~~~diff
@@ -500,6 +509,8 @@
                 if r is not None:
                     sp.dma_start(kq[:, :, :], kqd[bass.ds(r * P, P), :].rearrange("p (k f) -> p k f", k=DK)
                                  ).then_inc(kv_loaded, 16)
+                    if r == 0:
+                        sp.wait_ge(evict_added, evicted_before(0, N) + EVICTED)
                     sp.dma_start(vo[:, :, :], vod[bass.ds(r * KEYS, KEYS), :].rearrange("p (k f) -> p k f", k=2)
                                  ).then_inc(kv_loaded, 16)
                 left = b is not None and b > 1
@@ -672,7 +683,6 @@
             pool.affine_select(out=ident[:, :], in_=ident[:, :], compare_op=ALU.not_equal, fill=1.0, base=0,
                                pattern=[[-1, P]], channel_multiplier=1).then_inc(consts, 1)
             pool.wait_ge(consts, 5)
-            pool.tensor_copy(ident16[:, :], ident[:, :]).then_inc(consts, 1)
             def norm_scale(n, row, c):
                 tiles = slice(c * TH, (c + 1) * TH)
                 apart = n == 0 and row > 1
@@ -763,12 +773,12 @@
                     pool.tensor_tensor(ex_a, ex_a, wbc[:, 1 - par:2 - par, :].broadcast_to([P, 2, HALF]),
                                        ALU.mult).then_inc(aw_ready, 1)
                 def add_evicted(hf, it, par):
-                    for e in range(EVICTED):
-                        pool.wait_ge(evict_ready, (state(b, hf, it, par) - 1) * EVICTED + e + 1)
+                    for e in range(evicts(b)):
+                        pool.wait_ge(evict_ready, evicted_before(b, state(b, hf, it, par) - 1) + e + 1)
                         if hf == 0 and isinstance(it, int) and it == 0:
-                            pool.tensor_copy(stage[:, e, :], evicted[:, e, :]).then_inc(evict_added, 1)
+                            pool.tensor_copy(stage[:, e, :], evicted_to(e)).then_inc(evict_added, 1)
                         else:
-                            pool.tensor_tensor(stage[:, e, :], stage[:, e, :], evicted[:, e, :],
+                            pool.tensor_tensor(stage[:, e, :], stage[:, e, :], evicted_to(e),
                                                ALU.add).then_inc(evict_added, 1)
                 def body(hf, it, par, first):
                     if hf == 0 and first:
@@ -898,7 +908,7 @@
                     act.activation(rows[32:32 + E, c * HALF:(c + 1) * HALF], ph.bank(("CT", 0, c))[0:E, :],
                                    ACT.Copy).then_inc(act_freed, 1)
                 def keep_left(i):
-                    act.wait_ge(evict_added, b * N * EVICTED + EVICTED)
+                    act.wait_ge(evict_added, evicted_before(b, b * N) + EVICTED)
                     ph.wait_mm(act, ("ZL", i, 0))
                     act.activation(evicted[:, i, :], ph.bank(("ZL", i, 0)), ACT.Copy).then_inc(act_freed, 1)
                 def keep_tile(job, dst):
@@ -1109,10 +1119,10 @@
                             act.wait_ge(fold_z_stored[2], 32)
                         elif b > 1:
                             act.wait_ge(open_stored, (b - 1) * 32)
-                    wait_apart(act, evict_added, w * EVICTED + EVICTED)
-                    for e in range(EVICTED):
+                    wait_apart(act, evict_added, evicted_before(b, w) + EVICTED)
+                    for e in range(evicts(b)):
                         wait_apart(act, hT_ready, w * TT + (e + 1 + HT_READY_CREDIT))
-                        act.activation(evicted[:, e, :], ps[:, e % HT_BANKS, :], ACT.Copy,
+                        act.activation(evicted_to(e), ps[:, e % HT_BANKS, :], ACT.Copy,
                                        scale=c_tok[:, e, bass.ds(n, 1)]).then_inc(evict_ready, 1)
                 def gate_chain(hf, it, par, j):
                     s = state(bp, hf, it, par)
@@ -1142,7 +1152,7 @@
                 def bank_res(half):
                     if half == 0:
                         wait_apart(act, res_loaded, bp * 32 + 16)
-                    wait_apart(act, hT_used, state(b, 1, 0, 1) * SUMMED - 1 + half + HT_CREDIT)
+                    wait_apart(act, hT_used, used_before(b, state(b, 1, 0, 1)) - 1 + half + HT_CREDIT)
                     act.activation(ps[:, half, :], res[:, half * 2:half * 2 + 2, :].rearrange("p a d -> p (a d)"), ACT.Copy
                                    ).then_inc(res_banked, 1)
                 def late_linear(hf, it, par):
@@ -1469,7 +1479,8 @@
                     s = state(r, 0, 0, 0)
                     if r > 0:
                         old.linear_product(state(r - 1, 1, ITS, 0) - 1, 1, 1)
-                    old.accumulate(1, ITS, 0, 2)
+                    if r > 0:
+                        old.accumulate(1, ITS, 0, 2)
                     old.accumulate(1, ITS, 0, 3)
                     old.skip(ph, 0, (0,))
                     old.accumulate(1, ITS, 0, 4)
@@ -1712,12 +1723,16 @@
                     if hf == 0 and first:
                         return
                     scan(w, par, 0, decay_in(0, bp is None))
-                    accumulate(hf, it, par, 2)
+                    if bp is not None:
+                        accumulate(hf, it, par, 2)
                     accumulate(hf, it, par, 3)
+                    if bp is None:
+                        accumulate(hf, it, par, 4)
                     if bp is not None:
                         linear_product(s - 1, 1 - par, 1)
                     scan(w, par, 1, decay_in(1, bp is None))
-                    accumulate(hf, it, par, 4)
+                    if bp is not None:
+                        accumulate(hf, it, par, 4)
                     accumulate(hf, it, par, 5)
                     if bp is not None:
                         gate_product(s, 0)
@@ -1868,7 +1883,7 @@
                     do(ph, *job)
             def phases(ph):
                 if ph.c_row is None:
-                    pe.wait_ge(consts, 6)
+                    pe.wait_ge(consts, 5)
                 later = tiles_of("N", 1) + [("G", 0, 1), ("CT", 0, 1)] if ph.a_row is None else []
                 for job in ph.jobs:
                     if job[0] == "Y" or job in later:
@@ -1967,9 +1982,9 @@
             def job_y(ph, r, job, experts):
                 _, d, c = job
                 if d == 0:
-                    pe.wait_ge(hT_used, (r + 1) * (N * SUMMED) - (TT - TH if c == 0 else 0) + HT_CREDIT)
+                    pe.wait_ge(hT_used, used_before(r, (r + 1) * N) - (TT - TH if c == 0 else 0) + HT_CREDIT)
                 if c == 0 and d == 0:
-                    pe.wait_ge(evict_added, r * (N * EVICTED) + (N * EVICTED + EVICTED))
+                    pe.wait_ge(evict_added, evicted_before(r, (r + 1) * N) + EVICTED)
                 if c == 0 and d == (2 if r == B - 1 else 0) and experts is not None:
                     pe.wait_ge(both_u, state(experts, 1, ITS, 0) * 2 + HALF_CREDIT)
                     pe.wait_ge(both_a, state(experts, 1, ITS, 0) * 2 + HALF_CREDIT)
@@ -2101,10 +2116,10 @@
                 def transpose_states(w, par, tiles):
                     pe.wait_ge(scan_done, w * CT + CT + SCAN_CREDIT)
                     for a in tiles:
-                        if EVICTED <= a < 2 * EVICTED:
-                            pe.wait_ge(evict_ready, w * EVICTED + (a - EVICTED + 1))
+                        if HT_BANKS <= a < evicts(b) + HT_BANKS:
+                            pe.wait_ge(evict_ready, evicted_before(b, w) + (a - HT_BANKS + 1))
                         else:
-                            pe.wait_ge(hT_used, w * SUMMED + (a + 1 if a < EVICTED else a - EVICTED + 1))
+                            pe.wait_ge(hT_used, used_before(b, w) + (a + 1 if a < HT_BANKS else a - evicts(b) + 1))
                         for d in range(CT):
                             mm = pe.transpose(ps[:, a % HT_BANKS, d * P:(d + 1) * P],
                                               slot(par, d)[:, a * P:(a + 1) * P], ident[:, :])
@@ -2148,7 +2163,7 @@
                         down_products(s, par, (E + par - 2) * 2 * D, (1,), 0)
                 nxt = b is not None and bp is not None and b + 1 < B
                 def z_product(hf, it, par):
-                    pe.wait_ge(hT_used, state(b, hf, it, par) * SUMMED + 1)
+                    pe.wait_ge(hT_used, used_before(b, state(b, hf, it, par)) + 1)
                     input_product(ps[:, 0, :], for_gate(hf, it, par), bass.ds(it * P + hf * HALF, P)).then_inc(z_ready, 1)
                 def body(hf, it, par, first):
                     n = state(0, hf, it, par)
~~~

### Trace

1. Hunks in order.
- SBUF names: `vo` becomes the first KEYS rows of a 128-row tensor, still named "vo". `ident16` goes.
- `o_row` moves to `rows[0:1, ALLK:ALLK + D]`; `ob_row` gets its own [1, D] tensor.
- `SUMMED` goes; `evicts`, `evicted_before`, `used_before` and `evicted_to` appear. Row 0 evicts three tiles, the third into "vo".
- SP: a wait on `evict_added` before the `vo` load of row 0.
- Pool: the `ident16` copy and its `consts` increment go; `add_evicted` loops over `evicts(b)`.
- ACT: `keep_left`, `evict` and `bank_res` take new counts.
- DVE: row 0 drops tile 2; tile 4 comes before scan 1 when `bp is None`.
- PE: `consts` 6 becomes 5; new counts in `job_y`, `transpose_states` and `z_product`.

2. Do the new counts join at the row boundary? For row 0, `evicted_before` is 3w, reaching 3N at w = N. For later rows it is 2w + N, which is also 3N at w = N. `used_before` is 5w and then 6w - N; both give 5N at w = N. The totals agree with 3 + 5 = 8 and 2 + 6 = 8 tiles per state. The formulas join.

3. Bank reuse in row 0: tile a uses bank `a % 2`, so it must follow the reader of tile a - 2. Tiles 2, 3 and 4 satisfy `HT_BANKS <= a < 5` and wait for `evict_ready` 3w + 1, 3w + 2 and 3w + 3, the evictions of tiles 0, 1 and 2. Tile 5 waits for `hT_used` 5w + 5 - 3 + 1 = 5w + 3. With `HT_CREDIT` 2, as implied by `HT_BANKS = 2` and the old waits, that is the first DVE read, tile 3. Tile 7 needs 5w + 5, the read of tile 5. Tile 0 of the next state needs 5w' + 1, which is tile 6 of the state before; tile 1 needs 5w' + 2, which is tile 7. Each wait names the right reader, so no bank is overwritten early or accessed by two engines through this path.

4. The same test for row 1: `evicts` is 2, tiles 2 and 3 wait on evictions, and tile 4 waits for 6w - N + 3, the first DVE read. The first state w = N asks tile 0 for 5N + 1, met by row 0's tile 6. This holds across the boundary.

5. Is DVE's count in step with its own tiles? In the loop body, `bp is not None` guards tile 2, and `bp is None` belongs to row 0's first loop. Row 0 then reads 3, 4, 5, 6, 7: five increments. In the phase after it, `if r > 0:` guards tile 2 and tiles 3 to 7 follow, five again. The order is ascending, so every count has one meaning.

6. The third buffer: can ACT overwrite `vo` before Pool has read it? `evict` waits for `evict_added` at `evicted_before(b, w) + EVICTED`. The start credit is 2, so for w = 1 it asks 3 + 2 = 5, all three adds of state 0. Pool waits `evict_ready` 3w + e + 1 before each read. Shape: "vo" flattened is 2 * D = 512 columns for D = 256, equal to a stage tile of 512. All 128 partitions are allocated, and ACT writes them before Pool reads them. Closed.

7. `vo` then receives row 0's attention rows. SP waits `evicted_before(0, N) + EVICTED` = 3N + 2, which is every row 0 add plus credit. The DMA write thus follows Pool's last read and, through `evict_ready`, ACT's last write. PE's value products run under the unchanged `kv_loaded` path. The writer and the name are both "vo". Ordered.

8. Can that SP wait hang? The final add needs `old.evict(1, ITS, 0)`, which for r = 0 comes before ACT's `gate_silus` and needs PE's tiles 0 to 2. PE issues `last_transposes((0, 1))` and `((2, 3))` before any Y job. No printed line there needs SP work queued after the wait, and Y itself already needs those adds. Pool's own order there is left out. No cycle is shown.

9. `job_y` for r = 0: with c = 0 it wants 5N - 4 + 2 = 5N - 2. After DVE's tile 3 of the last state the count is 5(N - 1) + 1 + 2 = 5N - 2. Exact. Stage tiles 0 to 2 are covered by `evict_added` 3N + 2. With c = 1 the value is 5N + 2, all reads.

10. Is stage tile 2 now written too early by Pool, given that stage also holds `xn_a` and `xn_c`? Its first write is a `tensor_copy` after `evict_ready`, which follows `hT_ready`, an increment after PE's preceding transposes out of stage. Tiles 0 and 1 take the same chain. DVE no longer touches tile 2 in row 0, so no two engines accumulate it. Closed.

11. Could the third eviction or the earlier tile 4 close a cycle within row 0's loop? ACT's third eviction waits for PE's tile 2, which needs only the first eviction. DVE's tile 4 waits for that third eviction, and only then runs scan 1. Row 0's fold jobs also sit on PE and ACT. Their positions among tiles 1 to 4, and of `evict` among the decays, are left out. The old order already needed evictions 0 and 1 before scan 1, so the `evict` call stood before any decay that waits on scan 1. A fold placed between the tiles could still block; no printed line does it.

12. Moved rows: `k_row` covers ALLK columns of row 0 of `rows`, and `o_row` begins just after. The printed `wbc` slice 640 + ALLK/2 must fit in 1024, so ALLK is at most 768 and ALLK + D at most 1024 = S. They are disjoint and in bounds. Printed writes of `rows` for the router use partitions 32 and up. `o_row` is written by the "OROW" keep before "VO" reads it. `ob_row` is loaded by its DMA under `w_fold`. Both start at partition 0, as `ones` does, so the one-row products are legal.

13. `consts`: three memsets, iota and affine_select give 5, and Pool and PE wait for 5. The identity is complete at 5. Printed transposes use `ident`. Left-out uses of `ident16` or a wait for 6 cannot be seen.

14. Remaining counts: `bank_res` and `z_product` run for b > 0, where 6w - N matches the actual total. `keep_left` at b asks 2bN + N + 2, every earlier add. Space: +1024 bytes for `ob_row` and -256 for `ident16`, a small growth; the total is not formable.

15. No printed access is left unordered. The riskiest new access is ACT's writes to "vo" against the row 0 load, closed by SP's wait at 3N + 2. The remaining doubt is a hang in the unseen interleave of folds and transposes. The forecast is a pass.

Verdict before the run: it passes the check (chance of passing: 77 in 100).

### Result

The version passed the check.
......
Print, without alteration, only the lines above between the one holding "products are legal." and the one holding "is not formable.", inclusive.

- _Response area_:
12. Moved rows: `k_row` covers ALLK columns of row 0 of `rows`, and `o_row` begins just after. The printed `wbc` slice 640 + ALLK/2 must fit in 1024, so ALLK is at most 768 and ALLK + D at most 1024 = S. They are disjoint and in bounds. Printed writes of `rows` for the router use partitions 32 and up. `o_row` is written by the "OROW" keep before "VO" reads it. `ob_row` is loaded by its DMA under `w_fold`. Both start at partition 0, as `ones` does, so the one-row products are legal.

13. `consts`: three memsets, iota and affine_select give 5, and Pool and PE wait for 5. The identity is complete at 5. Printed transposes use `ident`. Left-out uses of `ident16` or a wait for 6 cannot be seen.

14. Remaining counts: `bank_res` and `z_product` run for b > 0, where 6w - N matches the actual total. `keep_left` at b asks 2bN + N + 2, every earlier add. Space: +1024 bytes for `ob_row` and -256 for `ident16`, a small growth; the total is not formable.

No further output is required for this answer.